*Elizabeth A. Osuch, MD, Schulich School of Medicine and Dentistry, Department of Psychiatry, 860 Richmond Street, London, ON N6A 3H8, Canada. Email: firstname.lastname@example.org
Aim: Reports on resting brain activity in healthy controls have described a default-mode network (DMN) and important differences in DMN connectivity have emerged for several psychiatric conditions. No study to date, however, has investigated resting-state DMN in relatively early depression before years of medication treatment. The objective of the present study was, therefore, to investigate the DMN in patients seeking help from specialized mental health services for the first time for symptoms of depression.

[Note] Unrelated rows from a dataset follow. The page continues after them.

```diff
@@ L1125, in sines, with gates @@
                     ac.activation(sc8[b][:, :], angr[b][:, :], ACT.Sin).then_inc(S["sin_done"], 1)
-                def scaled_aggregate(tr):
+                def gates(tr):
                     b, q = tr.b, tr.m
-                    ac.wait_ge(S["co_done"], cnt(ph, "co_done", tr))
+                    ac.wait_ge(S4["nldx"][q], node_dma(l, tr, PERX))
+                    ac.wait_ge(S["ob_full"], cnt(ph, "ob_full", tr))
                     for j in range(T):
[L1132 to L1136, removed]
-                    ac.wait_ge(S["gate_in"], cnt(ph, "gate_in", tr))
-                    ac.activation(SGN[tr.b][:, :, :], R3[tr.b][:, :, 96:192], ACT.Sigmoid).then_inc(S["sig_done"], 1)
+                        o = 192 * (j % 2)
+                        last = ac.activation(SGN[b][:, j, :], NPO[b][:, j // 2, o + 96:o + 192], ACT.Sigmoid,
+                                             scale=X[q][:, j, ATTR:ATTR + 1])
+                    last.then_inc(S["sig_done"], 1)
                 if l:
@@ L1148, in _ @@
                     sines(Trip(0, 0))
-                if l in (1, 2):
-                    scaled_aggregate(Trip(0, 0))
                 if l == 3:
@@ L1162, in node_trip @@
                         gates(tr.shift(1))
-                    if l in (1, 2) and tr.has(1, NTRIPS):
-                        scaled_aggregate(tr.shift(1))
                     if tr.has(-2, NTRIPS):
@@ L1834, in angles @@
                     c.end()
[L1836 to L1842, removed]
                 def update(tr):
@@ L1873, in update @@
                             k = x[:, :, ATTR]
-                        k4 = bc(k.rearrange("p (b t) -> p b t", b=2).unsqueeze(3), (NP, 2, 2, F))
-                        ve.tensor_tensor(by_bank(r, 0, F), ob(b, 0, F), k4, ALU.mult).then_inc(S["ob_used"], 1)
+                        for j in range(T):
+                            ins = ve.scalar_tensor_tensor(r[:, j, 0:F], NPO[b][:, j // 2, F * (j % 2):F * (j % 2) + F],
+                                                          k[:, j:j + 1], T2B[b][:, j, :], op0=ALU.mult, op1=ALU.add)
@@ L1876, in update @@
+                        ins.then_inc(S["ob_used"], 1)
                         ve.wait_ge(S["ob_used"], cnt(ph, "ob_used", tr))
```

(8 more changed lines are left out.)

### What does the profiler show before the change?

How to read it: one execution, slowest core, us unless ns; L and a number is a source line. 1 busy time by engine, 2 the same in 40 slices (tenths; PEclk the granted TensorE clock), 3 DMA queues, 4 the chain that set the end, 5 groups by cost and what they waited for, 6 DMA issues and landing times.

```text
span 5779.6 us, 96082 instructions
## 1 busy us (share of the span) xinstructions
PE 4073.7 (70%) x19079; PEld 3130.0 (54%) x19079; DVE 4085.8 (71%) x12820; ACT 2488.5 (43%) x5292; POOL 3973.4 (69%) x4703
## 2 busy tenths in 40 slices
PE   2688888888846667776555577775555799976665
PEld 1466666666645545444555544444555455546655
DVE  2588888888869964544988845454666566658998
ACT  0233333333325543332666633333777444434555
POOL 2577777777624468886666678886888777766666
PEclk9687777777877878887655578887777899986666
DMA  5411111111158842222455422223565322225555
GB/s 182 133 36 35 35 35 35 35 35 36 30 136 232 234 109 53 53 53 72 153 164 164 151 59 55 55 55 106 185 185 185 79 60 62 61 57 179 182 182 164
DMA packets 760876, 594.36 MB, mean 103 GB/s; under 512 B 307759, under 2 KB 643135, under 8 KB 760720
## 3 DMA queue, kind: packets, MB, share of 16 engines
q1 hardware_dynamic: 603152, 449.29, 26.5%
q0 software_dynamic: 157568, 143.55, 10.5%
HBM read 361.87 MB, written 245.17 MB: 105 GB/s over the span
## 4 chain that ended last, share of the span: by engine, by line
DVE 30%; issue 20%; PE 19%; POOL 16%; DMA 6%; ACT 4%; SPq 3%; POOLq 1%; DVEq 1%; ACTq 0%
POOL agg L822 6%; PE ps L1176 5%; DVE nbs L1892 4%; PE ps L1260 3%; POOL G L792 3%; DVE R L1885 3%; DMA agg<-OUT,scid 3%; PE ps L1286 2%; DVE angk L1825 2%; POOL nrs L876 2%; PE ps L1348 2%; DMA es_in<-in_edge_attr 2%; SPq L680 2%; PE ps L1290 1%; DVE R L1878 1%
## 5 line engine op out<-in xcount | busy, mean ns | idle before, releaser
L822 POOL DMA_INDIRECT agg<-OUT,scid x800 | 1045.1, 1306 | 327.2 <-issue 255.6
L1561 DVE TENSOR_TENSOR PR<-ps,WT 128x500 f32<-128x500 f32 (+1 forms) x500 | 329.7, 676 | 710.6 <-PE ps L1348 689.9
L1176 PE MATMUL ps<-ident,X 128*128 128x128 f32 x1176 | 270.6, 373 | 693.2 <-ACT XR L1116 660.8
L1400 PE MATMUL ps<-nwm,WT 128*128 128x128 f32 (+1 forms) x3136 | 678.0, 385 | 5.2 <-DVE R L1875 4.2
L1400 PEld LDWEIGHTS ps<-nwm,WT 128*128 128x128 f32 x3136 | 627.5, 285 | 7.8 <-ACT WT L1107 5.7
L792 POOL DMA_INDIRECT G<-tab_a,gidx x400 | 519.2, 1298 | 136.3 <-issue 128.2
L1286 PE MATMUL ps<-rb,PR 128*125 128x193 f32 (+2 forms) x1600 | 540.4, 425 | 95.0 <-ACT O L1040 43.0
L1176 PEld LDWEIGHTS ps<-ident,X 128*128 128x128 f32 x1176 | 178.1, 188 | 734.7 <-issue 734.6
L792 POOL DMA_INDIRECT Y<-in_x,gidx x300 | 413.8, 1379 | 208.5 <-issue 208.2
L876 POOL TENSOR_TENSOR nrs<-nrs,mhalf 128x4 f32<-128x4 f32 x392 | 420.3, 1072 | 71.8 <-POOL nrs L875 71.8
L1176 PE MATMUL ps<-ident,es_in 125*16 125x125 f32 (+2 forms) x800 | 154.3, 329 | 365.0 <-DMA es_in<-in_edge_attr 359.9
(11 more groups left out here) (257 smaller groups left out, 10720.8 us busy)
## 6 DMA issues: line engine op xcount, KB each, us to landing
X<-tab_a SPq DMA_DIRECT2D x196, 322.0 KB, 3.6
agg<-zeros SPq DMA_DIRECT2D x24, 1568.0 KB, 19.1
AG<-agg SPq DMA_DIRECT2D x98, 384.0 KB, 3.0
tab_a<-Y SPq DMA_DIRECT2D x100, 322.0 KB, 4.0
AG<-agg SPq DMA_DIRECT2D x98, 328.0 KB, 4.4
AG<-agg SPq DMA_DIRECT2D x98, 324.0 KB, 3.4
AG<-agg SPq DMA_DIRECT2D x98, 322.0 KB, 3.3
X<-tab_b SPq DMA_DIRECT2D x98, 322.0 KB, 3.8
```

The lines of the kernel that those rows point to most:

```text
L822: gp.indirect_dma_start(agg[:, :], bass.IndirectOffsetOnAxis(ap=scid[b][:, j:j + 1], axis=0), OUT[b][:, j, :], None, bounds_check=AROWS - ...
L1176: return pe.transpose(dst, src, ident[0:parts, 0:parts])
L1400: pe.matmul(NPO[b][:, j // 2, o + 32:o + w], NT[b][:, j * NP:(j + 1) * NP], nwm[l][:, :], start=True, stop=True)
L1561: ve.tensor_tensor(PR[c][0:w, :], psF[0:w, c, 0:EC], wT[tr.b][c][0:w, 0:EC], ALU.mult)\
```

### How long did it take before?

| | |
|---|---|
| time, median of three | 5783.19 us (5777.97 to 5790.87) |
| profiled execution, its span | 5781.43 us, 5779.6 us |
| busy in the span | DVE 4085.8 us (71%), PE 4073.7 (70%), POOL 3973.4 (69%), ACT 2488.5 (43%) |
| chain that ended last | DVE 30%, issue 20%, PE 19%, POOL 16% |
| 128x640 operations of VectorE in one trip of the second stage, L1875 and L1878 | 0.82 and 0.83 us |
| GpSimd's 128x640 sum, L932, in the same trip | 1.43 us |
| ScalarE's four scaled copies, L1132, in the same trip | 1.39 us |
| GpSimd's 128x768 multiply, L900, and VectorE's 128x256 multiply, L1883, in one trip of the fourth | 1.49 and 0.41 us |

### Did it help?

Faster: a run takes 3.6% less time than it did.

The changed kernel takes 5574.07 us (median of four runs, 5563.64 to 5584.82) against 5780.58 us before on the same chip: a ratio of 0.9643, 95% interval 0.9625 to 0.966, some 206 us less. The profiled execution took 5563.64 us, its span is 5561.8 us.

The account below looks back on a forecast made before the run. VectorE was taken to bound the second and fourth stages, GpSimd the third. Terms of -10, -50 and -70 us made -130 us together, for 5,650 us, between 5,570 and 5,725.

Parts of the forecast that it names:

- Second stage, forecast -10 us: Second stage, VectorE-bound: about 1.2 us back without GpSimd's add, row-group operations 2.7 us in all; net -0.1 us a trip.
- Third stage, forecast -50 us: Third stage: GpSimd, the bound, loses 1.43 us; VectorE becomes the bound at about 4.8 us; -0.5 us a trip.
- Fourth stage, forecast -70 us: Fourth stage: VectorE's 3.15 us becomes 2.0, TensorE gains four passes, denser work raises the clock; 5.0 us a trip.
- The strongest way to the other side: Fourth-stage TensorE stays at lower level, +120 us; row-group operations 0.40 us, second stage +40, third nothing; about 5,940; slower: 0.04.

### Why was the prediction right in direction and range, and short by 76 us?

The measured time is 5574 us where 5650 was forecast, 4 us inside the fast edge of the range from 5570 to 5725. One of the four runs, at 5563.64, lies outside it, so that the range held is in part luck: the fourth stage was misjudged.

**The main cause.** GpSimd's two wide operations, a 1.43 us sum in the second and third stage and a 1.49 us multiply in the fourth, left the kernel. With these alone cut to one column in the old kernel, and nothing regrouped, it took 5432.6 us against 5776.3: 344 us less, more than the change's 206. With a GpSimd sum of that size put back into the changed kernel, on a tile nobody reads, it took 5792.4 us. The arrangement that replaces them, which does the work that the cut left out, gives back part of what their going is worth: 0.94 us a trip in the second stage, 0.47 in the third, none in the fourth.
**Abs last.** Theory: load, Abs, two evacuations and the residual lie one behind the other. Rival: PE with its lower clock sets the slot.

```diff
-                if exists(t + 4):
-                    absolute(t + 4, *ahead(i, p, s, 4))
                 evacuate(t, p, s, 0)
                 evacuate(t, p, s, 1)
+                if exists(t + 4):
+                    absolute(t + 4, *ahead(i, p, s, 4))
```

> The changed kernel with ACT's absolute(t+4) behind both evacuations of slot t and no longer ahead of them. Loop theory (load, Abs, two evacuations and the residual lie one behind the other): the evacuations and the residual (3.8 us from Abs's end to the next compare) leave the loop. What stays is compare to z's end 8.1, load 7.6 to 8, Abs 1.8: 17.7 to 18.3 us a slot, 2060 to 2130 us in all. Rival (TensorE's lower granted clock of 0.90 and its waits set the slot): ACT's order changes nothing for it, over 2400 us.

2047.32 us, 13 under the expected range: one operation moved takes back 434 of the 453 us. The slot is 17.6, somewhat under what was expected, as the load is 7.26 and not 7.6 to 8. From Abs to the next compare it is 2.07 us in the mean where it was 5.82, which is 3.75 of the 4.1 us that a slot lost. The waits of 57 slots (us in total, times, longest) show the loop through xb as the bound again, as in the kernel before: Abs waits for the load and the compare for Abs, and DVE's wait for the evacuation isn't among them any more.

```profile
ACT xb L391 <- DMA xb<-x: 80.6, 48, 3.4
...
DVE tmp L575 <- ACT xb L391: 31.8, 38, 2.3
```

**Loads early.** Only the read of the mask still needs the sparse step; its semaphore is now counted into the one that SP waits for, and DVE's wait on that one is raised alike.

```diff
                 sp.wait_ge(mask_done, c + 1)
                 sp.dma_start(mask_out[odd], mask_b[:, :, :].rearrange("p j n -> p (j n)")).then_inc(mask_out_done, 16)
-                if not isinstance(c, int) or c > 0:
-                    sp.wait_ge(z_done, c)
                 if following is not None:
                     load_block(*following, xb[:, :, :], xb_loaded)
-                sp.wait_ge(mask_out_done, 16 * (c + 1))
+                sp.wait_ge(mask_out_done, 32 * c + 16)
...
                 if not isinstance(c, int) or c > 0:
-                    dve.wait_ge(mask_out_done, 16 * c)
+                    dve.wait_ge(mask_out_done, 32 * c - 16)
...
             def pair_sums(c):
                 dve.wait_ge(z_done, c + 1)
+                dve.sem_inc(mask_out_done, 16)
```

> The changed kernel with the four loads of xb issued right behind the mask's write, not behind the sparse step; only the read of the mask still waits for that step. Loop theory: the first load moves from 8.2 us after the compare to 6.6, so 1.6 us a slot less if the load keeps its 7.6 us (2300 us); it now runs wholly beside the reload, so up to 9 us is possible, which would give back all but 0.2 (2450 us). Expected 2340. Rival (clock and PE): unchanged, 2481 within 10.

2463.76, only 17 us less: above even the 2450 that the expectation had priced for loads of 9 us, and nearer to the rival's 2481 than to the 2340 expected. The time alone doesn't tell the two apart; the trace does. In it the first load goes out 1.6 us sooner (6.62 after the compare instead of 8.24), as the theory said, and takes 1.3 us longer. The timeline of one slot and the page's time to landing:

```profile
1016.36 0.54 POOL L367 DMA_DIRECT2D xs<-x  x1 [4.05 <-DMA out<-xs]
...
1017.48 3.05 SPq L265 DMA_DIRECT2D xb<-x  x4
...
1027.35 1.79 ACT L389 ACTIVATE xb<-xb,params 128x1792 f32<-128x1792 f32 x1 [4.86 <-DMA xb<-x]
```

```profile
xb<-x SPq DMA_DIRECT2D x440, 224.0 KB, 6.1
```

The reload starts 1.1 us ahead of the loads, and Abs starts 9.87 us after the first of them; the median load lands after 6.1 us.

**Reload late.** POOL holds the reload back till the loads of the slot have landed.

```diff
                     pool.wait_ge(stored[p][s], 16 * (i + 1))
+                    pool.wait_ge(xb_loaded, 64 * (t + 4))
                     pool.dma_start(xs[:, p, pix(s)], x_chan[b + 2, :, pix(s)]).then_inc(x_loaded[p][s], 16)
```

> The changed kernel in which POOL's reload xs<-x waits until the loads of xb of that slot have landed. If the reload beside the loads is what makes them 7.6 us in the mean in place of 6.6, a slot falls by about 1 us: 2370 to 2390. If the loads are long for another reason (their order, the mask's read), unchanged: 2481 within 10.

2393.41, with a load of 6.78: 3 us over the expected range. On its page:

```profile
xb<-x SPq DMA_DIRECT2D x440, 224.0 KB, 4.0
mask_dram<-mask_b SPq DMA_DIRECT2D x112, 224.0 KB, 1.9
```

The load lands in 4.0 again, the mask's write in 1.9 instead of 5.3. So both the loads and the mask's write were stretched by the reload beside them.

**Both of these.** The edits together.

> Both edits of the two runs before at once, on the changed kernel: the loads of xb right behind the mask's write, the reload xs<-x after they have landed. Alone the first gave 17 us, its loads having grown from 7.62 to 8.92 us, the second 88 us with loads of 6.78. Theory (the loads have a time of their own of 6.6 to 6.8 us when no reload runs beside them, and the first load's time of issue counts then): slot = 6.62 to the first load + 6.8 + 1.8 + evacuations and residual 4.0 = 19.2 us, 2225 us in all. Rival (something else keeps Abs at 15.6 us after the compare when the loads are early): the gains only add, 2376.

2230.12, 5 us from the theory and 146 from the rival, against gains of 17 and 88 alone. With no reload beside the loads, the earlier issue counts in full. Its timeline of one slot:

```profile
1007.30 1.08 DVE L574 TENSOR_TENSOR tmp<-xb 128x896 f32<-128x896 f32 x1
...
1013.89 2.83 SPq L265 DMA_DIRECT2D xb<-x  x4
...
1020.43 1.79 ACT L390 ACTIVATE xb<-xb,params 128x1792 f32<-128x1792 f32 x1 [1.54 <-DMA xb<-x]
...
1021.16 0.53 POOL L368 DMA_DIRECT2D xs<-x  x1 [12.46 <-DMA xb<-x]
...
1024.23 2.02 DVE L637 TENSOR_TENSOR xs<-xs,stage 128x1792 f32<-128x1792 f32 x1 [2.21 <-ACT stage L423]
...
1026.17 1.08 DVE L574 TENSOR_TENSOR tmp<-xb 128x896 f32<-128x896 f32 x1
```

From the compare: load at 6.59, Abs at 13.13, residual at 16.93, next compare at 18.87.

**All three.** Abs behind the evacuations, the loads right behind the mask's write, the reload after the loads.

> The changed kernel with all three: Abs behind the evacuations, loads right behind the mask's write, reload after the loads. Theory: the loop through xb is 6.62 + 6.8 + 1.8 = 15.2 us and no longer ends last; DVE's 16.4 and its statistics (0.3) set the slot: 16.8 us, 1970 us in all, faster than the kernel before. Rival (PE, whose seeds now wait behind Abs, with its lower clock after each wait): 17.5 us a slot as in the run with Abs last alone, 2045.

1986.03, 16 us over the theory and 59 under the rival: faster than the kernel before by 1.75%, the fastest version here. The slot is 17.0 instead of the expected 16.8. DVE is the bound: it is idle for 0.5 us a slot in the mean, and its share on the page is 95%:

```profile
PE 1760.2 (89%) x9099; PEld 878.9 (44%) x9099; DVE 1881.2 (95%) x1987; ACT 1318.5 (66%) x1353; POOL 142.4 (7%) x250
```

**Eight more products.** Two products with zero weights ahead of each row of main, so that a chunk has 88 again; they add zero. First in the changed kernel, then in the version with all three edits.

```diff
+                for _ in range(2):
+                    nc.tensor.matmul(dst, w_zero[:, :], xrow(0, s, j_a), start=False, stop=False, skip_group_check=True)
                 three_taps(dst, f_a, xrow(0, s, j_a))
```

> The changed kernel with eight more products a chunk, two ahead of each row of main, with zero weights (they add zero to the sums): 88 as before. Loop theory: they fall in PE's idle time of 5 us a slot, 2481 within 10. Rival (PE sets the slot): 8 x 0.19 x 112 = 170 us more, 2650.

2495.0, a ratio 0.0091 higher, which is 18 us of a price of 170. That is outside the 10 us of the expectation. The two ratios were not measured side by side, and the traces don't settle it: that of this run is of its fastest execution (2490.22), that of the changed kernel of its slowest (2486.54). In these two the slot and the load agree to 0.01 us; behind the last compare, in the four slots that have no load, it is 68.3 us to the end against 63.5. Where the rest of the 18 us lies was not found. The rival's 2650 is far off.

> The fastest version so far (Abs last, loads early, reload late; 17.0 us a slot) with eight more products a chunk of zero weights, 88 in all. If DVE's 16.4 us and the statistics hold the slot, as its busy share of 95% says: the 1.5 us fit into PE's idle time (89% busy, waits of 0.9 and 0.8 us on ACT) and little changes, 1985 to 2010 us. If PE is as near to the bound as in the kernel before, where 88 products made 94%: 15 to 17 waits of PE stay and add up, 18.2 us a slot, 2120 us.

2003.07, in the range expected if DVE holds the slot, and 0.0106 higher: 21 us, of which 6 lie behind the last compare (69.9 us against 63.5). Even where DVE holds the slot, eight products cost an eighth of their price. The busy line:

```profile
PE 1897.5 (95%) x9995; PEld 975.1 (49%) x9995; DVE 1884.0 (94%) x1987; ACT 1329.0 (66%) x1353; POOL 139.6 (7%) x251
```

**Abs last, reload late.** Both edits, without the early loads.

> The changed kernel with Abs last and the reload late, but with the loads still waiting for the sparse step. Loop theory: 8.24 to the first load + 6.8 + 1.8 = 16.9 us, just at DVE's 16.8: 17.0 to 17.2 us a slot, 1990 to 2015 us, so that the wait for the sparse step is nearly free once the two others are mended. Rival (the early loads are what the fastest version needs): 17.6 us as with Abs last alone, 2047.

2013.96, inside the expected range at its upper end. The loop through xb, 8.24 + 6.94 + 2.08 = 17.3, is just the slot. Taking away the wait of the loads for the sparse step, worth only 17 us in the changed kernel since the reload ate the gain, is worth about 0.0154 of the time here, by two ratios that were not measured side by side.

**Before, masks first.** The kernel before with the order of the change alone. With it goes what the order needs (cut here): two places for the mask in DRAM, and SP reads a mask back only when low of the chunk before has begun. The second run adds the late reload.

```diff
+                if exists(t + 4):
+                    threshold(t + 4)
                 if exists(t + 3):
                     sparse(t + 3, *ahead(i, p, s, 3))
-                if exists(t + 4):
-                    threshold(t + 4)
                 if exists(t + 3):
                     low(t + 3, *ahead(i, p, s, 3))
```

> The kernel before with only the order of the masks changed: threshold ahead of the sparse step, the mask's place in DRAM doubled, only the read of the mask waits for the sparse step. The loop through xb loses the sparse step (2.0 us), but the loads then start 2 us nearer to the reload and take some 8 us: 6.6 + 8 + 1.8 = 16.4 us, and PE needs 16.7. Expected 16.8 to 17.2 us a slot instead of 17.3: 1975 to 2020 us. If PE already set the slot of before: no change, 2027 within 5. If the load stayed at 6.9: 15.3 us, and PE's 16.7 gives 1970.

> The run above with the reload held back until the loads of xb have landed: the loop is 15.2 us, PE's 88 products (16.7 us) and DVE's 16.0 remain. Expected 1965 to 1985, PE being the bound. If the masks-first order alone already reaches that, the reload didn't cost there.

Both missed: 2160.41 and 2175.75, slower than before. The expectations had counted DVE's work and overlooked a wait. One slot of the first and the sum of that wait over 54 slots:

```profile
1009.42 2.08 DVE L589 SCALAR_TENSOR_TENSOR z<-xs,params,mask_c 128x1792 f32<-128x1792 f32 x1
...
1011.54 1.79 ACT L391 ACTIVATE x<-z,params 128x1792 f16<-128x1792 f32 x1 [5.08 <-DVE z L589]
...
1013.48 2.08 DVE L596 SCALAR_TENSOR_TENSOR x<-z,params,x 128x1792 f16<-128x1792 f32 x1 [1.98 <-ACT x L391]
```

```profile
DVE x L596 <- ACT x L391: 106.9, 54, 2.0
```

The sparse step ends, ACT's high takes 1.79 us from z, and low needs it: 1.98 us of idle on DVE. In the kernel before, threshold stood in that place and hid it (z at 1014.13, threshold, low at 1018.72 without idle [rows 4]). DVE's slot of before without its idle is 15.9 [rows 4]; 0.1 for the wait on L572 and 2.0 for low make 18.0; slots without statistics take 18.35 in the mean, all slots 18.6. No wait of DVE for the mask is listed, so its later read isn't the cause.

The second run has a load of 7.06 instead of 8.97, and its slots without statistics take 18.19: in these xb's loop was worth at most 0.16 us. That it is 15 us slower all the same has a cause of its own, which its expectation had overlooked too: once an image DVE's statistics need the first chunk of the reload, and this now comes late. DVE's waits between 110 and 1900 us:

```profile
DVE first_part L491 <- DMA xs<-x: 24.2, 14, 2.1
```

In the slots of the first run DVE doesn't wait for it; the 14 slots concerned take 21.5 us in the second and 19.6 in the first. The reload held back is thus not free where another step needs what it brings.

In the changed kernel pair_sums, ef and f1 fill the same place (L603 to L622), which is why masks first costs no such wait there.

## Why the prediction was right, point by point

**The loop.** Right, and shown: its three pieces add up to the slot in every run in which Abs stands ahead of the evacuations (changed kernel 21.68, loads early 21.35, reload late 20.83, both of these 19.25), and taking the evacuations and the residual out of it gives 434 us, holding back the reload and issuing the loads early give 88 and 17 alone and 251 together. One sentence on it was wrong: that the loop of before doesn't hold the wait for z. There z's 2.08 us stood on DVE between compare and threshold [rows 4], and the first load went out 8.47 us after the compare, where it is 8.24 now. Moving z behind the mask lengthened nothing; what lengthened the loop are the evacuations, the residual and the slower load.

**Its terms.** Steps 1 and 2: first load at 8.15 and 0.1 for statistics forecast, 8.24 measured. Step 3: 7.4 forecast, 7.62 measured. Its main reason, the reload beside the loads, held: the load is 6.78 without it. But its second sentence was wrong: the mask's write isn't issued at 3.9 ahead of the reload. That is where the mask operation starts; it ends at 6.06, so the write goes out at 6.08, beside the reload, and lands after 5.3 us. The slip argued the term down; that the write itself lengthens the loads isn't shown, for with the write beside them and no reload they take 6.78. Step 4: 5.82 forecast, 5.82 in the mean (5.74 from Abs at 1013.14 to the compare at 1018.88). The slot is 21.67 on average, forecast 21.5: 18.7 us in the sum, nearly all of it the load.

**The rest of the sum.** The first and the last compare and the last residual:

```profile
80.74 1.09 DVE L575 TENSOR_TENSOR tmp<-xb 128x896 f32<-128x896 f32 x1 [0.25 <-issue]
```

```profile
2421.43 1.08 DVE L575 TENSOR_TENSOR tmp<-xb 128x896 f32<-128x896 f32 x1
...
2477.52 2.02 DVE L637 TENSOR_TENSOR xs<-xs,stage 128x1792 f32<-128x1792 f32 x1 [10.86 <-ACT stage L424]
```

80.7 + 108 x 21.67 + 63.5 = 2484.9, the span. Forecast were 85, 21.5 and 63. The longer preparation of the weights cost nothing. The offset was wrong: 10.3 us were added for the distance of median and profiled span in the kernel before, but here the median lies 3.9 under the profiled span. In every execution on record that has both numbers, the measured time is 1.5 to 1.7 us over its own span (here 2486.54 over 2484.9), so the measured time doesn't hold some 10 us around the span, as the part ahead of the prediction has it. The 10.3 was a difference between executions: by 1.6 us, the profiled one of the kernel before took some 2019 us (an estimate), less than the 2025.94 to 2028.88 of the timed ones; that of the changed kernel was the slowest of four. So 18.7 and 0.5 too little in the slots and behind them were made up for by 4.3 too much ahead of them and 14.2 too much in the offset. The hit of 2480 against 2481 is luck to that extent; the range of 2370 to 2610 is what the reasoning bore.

Methods: Fourteen depressed subjects and 15 matched controls were scanned using 4-T functional magnetic resonance imaging while resting with eyes closed. All but one subject was medication free. A precuneus/posterior cingulate cortex (P/PCC) seed-region connectivity analysis was used to identify the DMN and compare study groups in regions of relevance to depression.
Results: The P/PCC analysis identified the DMN well in both study groups, consistent with prior literature. Direct comparison showed significantly reduced correlation between the P/PCC and the bilateral caudate in depression compared with controls and no areas of increased connectivity in the depressed group.
Conclusions: The present study is the first to investigate resting-state DMN in the early stages of treatment-seeking for depression. Depressed subjects had decreased connectivity between the P/PCC and the bilateral caudate, regions known to be involved in motivation and reward processing. Deficits in DMN connectivity with the caudate may be an early manifestation of major depressive disorder.
RESEARCH DELINEATING LOW-FREQUENCY (<0.1-Hz) oscillations of brain activity in the default-mode network (DMN) is increasing. The DMN is suggested to be involved in the neurophysiological processes of introspection and self-monitoring.1 Many studies of the DMN involve healthy controls but investigations in clinical populations have also been conducted. These include reports on schizophrenia,2,3 autism,4 Alzheimer's disease,5–7 post-traumatic stress disorder8 and depression.9,10 One study has demonstrated use of resting state analyses to distinguish between schizophrenia and bipolar disorder.11 Thus, this technique may eventually provide valuable clinical information not available with other approaches.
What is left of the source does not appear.